A fusion of the new gene to gfp can be used to determine where the protein goes in the cell. You are hoping to see a fluorescent stripe across the middle of the cell.
What are thought to be the functions of FtsZ and FtsI (a PBP)?
FtsZ (a) recruits other Fts proteins to the division site and (b) guides synthesis of septal peptidoglycan by a process called treadmilling. FtsI is a transpeptidase needed for synthesis (cross-linking) of septal peptidoglycan. FtsI works together
with FtsW, a transglycosylase that polymerizes the NAG-NAM units.
FtsZ is used for division of plant chloroplasts, but not for division of plant cells. What is the evolutionary rationale for this finding?
The chloroplast is derived from a symbiotic relationship with cyanobacteria, so the chloroplast is in many ways very bacterial in its molecular properties. As one example, the chloroplast retains a bacterial division apparatus. The evolutionary origin of the plant cells (the source of the nuclear genome) is not clear, but in any case, the plant cell itself is not nearly so closely related to bacteria as the chloroplast is.
What do you think would happen if you artificially overproduced AmiA and EnvC in an E. coli cell?
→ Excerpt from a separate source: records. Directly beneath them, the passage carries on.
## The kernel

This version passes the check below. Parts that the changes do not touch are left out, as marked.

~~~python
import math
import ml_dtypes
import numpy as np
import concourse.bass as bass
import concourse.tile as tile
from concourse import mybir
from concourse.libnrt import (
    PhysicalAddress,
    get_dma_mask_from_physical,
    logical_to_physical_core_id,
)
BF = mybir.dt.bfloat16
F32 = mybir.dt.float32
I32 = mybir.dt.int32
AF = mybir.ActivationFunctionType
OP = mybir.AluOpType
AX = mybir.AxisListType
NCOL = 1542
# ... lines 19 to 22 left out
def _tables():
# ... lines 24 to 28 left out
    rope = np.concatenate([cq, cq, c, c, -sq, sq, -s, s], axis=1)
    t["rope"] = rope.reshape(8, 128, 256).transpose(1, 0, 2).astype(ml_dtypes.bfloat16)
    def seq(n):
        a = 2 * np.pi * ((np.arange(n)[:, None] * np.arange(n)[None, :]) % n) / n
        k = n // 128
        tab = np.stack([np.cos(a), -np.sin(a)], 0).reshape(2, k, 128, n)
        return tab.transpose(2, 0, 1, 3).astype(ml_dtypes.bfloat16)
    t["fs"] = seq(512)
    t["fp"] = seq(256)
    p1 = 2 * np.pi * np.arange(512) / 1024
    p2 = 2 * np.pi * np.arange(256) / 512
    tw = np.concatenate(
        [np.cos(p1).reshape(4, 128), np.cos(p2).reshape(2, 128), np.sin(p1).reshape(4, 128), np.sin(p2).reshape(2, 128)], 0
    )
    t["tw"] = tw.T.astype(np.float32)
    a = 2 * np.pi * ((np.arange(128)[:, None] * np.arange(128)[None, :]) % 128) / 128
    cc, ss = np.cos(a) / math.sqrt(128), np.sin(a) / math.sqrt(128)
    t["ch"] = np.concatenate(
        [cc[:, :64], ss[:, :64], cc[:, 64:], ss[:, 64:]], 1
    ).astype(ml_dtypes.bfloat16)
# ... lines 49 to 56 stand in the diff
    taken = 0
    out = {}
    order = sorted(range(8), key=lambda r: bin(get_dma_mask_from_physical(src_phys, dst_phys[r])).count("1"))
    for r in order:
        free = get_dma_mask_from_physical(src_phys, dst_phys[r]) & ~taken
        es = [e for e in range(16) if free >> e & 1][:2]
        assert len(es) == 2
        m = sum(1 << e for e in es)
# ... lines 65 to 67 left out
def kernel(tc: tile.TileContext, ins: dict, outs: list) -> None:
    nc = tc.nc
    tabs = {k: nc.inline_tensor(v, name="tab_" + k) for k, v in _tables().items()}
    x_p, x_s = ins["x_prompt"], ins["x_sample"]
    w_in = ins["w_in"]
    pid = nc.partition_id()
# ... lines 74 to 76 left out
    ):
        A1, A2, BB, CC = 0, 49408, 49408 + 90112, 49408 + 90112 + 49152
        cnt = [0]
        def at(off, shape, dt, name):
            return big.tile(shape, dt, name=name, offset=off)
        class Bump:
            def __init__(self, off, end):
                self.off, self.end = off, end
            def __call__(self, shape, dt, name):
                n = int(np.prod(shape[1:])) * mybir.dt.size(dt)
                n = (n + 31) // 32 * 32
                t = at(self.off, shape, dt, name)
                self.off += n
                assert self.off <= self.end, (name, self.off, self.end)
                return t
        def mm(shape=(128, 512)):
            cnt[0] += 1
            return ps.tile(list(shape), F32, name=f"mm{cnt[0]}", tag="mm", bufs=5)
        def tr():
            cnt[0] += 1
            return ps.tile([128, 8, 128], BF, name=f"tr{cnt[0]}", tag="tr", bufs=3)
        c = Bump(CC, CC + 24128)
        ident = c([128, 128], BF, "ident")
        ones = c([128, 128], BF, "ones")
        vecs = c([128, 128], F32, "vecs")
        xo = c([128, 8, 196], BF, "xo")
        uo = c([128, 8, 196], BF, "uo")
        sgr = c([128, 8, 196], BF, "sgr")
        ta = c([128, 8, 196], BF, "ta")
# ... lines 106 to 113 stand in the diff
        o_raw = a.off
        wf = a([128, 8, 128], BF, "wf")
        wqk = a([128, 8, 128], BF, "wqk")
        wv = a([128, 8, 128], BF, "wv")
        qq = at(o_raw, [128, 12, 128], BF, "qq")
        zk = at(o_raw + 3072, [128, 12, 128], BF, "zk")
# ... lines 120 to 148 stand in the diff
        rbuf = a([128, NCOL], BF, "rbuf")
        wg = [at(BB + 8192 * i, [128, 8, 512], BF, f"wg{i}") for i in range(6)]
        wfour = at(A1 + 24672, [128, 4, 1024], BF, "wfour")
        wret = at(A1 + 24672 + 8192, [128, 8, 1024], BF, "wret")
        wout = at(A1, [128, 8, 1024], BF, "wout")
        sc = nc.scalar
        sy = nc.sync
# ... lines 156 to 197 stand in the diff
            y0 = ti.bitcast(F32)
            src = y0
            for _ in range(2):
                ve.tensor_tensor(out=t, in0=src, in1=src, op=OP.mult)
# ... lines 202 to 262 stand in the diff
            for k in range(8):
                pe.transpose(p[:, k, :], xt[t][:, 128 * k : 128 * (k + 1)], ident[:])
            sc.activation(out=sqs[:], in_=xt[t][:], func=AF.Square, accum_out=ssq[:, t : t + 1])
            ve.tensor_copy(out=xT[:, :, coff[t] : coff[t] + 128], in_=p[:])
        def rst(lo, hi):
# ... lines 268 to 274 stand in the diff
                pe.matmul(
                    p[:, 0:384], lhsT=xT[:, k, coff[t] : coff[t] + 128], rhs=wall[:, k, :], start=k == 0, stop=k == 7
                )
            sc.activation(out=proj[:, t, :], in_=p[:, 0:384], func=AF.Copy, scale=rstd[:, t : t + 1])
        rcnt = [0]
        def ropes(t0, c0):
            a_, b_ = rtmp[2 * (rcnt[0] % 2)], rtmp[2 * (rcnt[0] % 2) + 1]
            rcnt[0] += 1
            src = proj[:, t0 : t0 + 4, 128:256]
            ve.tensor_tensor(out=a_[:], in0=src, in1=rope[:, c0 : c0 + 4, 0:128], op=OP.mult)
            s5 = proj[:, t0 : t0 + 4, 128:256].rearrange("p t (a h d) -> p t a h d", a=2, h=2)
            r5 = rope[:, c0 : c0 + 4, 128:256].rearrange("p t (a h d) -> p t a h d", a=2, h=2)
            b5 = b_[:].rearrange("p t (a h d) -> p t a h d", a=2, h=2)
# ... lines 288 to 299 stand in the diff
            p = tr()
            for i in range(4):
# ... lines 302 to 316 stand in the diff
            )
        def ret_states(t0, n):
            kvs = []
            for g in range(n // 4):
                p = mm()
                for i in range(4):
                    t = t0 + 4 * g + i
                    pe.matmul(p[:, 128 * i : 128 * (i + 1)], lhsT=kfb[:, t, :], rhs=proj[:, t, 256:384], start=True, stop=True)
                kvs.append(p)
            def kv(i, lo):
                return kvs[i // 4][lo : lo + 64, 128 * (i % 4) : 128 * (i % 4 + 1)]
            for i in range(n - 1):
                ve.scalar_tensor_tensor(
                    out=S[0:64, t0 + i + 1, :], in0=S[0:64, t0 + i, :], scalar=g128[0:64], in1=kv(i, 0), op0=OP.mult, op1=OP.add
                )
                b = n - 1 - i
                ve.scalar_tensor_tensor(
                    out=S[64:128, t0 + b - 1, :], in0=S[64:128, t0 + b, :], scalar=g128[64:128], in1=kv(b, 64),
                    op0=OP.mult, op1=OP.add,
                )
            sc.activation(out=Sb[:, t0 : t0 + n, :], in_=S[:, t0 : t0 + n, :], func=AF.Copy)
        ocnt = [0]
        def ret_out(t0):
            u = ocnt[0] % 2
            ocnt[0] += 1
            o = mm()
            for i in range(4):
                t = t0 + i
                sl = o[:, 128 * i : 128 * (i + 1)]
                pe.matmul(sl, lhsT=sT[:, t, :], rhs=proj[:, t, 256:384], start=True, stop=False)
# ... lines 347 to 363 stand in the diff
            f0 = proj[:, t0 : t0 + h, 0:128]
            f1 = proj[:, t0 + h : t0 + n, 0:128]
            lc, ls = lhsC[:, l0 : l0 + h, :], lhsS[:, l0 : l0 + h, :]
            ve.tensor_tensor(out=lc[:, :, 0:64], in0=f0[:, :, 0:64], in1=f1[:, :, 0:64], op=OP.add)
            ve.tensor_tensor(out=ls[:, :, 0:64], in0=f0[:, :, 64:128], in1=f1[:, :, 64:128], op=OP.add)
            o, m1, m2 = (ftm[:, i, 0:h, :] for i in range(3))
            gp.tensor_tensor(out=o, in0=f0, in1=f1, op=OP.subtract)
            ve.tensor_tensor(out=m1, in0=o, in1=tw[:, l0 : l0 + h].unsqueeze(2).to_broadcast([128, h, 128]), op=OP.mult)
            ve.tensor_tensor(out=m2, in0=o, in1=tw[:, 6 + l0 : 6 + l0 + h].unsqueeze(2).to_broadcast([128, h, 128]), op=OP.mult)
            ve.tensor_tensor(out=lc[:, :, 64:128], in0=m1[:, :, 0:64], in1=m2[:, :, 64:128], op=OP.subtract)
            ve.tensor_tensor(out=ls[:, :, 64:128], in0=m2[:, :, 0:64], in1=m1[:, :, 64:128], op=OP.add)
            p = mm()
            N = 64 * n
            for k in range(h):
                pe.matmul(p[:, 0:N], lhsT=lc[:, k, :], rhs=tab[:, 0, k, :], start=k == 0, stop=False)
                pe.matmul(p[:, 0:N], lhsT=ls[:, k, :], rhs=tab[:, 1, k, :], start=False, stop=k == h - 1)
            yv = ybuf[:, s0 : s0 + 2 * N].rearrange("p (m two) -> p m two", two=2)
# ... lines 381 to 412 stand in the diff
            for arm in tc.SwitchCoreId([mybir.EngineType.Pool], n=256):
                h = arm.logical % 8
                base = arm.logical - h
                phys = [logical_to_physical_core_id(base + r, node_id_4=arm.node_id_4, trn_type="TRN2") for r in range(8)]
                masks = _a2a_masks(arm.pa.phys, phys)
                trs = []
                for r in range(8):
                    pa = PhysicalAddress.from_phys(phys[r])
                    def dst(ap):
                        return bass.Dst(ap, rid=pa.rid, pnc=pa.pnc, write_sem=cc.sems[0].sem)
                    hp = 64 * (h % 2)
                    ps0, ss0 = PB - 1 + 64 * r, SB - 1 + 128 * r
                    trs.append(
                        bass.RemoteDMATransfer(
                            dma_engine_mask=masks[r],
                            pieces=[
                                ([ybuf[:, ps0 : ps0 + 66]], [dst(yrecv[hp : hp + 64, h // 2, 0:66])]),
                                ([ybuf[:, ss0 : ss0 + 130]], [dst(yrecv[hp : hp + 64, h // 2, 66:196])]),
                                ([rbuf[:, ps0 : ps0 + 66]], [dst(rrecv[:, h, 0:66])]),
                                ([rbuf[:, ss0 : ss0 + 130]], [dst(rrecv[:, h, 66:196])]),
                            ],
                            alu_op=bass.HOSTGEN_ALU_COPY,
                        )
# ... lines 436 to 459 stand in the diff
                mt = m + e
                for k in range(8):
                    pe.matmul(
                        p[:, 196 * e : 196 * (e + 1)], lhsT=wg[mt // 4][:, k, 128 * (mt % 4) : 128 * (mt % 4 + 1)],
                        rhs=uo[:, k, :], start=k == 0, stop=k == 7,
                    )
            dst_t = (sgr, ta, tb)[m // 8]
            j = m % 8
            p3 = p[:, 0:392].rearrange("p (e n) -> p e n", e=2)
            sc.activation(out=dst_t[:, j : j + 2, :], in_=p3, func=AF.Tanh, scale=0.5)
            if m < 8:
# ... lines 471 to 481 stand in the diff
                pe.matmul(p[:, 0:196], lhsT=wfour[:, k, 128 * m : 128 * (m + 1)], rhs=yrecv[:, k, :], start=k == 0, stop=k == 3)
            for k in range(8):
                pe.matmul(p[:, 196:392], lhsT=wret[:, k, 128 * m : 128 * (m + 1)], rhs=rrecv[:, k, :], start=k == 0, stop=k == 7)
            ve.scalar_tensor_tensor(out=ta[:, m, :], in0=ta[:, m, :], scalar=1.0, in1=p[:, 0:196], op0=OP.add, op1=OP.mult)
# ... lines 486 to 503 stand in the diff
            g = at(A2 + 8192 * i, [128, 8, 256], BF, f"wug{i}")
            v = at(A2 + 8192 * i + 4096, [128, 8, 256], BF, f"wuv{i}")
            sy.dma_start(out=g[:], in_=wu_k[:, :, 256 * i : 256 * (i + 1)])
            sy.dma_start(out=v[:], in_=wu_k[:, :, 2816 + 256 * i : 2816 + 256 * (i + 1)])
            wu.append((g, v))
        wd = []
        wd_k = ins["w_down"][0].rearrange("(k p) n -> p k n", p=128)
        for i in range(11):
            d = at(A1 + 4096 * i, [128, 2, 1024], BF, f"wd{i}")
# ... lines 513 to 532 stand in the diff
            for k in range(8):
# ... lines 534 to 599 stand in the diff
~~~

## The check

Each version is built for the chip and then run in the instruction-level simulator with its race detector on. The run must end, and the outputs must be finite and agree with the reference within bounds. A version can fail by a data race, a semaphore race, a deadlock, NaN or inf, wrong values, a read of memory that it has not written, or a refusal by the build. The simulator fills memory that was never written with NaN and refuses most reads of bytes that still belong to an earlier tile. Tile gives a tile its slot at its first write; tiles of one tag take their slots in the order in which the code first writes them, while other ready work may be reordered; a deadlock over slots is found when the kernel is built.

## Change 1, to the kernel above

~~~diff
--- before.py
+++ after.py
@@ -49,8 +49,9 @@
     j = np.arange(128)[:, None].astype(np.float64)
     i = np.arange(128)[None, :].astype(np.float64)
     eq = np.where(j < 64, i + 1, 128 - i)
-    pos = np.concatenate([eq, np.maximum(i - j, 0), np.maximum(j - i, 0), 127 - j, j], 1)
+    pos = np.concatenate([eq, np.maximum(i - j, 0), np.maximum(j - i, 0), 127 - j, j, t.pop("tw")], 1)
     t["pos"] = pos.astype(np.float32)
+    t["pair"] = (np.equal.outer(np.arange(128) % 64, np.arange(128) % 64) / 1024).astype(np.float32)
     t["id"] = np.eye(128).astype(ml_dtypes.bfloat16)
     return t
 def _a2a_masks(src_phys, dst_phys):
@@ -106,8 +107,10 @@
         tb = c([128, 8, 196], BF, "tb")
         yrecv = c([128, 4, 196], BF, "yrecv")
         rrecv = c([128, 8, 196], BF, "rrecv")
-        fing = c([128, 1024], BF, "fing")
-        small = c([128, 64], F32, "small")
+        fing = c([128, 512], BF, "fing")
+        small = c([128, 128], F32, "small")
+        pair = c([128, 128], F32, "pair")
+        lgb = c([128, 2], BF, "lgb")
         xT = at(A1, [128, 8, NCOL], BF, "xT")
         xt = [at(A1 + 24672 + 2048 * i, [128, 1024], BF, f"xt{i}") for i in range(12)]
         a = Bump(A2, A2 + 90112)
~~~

Do you think a small molecule that strongly activates the AmiA/EnvC complex would be a good antibiotic?
AmiA and EnvC form a PG hydrolase that processes PG in the division septum to enable daughter cells to go their separate ways. Overproducing these proteins is likely to result in over-digestion of the PG, which could cause lysis. Yes, a small molecule that over-activates AmiA/EnvC is likely to kill the bacteria.